**Extracted data**
++++++++

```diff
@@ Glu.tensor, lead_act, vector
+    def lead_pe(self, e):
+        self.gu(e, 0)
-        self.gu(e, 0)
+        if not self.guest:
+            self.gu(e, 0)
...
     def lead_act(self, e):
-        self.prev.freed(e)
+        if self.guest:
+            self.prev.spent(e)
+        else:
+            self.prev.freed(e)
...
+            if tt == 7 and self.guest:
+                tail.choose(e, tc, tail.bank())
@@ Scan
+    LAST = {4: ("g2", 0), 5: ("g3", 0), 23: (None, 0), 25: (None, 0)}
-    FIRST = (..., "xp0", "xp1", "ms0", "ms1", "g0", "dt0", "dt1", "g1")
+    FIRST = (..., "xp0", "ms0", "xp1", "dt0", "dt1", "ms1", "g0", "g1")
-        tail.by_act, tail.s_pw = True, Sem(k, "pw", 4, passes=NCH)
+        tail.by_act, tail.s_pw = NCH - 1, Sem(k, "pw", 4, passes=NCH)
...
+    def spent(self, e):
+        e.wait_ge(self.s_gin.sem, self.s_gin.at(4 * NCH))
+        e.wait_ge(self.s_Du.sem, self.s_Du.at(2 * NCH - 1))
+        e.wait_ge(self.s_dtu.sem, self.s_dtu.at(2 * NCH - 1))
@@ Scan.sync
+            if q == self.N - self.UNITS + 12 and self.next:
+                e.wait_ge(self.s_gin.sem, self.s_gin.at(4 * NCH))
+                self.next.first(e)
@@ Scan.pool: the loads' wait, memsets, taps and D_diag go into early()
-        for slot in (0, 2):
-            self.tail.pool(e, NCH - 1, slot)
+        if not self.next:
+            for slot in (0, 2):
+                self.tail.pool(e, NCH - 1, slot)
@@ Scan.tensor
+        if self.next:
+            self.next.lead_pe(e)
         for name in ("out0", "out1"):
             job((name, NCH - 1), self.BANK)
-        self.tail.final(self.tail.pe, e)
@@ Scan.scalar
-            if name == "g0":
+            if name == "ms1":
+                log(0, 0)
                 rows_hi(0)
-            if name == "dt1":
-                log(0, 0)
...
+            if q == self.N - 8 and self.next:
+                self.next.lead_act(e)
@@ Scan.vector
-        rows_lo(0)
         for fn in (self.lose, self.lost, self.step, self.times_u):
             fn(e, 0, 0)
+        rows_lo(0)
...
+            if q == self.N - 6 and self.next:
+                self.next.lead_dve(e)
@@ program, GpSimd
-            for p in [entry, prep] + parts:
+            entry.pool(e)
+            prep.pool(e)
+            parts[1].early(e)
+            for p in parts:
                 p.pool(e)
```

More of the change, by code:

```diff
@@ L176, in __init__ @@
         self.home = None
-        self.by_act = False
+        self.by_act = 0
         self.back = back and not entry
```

++++++++

Pull each line that includes the word "prev" out of the material above.

**Answer box**
-        self.prev.freed(e)
+            self.prev.spent(e)
+            self.prev.freed(e)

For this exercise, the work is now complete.